Read the data, and whenever a line holds the word "groups", report that line.
--- Input records Enclosed Below ---
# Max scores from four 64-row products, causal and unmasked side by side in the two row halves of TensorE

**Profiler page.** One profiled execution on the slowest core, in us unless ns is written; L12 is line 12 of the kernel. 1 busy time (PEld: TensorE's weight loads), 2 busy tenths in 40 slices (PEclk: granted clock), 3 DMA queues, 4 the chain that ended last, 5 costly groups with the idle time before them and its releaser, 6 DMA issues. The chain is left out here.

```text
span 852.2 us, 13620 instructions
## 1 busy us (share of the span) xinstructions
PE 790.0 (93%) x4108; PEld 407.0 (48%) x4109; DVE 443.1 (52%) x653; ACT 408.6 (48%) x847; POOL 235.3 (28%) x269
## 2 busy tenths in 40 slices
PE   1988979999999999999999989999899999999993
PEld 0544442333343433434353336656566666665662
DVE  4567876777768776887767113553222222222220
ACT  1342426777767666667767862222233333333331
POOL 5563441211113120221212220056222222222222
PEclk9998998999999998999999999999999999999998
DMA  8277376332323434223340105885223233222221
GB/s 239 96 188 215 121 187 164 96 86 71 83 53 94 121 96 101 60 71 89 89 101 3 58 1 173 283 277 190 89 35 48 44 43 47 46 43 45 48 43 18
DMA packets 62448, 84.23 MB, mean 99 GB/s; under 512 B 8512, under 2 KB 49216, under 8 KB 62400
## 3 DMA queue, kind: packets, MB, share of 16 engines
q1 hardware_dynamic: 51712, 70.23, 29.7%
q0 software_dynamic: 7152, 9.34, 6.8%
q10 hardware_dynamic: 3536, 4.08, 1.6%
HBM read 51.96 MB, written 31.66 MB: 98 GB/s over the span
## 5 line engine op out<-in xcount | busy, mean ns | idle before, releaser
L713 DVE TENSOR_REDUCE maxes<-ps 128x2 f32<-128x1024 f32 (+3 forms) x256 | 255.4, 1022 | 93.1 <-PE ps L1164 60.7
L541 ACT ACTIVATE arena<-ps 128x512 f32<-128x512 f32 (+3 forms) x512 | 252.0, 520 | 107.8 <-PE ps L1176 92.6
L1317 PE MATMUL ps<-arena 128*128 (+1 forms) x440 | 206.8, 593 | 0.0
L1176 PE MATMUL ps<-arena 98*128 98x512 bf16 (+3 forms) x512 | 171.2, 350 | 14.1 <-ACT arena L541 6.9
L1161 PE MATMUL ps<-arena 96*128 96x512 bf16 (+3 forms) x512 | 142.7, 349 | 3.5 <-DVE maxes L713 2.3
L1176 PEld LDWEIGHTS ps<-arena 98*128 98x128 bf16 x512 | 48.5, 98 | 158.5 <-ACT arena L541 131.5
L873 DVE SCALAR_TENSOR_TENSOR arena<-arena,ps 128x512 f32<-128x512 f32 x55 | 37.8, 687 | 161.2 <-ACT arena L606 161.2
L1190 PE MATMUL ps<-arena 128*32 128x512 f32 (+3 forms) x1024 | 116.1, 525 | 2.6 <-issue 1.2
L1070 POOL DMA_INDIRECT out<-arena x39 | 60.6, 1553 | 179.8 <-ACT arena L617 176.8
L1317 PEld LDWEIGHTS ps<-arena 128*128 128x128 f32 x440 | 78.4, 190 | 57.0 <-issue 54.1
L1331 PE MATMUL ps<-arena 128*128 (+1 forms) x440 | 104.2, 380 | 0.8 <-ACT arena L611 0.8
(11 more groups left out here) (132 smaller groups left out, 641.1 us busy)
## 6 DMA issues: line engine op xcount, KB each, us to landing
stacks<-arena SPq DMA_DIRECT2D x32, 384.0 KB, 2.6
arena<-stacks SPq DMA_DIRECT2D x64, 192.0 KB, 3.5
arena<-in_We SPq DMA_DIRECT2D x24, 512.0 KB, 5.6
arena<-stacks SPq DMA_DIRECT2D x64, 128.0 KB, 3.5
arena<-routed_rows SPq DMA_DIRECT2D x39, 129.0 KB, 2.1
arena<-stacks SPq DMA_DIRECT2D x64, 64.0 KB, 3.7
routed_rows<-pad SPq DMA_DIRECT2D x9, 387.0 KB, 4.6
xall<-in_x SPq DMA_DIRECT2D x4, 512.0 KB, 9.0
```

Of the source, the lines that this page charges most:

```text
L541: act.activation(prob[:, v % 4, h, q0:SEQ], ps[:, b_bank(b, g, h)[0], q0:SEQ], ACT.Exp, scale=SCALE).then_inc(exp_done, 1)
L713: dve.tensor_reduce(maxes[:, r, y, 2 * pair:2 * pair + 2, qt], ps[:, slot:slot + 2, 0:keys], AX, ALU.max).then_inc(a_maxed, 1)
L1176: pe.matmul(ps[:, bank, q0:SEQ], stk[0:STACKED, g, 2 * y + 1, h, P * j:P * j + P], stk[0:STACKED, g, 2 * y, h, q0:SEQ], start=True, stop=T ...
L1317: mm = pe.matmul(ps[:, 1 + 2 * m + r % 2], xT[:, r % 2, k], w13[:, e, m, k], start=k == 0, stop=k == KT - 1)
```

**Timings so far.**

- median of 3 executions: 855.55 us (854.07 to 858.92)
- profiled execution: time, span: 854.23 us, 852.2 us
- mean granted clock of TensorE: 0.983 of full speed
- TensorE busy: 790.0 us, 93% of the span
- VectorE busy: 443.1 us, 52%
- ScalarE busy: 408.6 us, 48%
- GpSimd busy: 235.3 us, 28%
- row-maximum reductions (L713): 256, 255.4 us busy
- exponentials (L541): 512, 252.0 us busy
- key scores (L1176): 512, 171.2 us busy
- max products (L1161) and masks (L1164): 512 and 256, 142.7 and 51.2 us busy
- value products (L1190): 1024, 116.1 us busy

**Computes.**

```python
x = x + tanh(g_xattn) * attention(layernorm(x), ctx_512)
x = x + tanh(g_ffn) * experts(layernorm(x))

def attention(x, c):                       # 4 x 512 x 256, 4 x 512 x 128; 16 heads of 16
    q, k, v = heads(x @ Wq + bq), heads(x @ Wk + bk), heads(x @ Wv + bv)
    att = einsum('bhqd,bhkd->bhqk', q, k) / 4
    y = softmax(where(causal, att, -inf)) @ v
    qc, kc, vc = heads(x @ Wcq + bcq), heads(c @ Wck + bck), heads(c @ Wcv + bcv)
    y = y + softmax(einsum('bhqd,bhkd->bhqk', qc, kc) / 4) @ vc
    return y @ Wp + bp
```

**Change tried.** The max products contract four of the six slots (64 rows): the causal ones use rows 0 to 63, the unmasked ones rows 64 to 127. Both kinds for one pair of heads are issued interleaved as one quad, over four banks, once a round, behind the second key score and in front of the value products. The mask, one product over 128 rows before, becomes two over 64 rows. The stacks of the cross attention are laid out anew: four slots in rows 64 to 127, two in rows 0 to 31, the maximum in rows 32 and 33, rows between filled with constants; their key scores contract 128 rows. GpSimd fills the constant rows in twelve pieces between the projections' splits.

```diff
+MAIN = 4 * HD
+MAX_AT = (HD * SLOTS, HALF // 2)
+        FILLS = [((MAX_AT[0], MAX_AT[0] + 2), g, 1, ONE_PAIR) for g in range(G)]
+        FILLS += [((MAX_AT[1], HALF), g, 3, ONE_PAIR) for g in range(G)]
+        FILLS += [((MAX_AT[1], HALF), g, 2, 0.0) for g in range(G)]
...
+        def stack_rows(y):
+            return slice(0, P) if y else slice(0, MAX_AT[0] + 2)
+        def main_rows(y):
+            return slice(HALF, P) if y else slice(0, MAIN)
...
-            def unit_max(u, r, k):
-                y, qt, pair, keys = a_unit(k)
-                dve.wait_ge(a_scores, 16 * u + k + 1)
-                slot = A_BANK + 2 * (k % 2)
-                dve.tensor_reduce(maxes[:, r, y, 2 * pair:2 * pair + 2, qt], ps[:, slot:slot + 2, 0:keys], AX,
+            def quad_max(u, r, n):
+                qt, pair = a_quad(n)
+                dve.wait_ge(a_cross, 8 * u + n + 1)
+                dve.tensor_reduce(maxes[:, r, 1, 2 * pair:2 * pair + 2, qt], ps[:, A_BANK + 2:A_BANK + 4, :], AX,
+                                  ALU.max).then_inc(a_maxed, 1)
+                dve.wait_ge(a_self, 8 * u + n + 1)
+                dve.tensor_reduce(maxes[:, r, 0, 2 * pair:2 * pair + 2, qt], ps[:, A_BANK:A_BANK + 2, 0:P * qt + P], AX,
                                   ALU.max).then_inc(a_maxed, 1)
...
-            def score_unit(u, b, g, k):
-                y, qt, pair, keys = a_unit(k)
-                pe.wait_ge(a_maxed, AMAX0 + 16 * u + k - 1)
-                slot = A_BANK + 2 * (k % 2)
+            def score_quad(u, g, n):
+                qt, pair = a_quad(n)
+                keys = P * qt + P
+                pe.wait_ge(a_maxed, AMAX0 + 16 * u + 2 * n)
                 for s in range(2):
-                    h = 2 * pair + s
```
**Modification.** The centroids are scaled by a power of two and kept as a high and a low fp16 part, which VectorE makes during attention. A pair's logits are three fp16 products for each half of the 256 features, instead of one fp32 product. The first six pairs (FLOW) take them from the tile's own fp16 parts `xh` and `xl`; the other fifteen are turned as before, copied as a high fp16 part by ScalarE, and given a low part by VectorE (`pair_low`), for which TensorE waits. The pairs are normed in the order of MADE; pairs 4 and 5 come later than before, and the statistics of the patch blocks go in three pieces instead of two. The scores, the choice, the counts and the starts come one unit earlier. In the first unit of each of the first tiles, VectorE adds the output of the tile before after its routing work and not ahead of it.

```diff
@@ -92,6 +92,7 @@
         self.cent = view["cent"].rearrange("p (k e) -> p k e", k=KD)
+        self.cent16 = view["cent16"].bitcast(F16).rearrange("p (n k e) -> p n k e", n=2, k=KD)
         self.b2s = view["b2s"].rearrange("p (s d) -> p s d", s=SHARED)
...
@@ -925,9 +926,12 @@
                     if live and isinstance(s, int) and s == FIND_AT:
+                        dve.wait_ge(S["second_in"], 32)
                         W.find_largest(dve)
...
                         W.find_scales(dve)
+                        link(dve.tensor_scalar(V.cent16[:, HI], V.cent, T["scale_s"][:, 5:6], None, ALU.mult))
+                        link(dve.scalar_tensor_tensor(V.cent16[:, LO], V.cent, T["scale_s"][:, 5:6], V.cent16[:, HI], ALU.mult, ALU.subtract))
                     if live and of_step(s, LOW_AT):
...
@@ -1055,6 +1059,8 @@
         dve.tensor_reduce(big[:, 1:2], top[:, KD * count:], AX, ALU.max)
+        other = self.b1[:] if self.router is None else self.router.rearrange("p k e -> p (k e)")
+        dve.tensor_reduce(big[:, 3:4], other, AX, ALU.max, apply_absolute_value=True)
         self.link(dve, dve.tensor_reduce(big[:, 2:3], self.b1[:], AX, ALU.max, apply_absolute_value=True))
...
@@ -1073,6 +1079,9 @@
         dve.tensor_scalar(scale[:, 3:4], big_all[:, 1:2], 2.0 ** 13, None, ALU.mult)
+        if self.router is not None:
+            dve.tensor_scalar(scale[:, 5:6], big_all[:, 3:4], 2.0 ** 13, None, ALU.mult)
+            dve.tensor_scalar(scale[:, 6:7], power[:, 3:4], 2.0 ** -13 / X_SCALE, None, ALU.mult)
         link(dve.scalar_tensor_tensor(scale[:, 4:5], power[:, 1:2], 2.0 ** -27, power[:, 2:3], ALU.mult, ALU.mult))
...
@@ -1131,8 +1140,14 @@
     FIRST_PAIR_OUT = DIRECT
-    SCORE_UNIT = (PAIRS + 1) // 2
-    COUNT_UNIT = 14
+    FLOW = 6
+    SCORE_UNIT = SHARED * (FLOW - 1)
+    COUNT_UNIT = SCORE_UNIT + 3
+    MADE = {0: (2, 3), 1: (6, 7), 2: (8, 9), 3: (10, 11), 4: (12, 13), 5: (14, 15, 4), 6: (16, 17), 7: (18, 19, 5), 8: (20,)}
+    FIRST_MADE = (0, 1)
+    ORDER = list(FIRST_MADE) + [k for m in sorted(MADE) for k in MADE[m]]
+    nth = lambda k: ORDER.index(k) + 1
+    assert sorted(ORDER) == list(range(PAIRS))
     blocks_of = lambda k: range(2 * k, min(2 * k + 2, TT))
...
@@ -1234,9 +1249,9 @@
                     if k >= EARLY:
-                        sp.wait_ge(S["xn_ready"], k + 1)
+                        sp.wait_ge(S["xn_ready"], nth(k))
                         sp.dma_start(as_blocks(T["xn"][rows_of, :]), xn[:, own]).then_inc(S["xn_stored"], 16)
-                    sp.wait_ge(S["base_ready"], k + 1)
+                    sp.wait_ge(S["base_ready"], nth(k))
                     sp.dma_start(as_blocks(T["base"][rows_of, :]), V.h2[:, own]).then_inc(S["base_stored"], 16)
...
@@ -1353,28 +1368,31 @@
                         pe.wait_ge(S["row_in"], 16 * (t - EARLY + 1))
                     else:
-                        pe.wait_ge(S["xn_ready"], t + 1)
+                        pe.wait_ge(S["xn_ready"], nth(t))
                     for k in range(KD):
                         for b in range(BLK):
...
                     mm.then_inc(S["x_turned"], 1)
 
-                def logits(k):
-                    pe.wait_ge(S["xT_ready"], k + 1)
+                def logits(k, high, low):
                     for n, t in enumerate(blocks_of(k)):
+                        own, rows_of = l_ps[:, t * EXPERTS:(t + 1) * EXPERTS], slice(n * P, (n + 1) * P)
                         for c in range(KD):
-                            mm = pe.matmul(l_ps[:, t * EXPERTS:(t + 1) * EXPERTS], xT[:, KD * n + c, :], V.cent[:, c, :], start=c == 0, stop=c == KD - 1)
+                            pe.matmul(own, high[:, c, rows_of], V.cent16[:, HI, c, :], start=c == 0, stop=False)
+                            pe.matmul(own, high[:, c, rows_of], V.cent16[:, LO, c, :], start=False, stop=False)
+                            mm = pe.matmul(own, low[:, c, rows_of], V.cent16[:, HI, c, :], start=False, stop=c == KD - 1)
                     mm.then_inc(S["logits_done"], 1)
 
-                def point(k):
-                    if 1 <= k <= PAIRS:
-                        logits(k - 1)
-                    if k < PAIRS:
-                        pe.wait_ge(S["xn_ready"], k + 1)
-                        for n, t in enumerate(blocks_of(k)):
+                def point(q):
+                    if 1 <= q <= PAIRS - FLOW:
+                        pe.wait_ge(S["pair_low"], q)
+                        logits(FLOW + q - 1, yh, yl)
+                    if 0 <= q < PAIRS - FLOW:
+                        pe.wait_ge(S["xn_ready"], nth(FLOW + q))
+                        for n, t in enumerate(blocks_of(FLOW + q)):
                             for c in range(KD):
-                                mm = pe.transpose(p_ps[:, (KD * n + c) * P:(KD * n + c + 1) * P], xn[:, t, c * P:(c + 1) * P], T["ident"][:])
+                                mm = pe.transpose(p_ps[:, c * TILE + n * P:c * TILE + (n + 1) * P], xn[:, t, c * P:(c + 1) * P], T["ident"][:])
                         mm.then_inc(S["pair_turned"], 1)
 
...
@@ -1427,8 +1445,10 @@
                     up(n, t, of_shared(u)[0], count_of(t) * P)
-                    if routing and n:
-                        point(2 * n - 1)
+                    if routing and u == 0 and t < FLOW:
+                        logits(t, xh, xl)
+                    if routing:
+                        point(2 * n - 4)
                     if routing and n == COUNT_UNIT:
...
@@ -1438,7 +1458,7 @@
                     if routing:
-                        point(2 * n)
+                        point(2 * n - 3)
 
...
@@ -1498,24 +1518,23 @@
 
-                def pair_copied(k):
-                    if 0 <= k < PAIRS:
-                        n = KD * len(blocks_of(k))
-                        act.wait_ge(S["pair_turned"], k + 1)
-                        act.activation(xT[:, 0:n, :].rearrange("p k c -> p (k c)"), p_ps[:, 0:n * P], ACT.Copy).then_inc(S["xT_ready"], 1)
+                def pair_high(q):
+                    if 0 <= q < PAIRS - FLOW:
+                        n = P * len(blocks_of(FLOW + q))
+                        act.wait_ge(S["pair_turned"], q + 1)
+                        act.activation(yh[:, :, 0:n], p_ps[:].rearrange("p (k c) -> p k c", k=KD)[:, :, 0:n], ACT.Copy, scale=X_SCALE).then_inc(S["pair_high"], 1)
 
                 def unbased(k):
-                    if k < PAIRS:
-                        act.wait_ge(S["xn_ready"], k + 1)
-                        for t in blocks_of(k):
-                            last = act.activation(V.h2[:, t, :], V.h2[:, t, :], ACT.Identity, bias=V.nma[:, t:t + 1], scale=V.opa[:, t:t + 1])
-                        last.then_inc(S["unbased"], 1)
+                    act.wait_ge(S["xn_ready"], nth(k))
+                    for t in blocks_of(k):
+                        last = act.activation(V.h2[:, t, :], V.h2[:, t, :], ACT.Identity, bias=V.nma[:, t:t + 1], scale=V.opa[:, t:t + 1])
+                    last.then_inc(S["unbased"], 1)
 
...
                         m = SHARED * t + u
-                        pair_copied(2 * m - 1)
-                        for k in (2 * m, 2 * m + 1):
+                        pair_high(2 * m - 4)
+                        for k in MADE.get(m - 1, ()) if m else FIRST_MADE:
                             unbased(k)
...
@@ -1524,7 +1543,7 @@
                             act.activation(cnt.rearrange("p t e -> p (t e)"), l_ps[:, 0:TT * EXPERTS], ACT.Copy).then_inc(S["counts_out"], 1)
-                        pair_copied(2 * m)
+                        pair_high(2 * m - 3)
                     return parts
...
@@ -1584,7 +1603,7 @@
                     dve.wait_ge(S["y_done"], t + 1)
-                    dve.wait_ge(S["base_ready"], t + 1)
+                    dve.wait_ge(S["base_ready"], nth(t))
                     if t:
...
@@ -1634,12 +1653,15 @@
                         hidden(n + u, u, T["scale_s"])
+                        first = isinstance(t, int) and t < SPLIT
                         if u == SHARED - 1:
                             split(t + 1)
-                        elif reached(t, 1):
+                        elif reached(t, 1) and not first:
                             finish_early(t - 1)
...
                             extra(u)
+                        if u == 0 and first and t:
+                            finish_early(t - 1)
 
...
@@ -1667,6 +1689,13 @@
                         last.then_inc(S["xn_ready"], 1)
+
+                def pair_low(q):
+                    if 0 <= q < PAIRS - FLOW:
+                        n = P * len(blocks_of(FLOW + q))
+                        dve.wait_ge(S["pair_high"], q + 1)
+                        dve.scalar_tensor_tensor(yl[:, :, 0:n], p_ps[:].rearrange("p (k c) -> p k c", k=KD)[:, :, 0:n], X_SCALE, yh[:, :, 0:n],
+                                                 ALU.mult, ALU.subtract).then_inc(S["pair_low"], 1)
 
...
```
--- End of Enclosed Input records ---
* Your response *
**Profiler page.** One profiled execution on the slowest core, in us unless ns is written; L12 is line 12 of the kernel. 1 busy time (PEld: TensorE's weight loads), 2 busy tenths in 40 slices (PEclk: granted clock), 3 DMA queues, 4 the chain that ended last, 5 costly groups with the idle time before them and its releaser, 6 DMA issues. The chain is left out here.
(11 more groups left out here) (132 smaller groups left out, 641.1 us busy)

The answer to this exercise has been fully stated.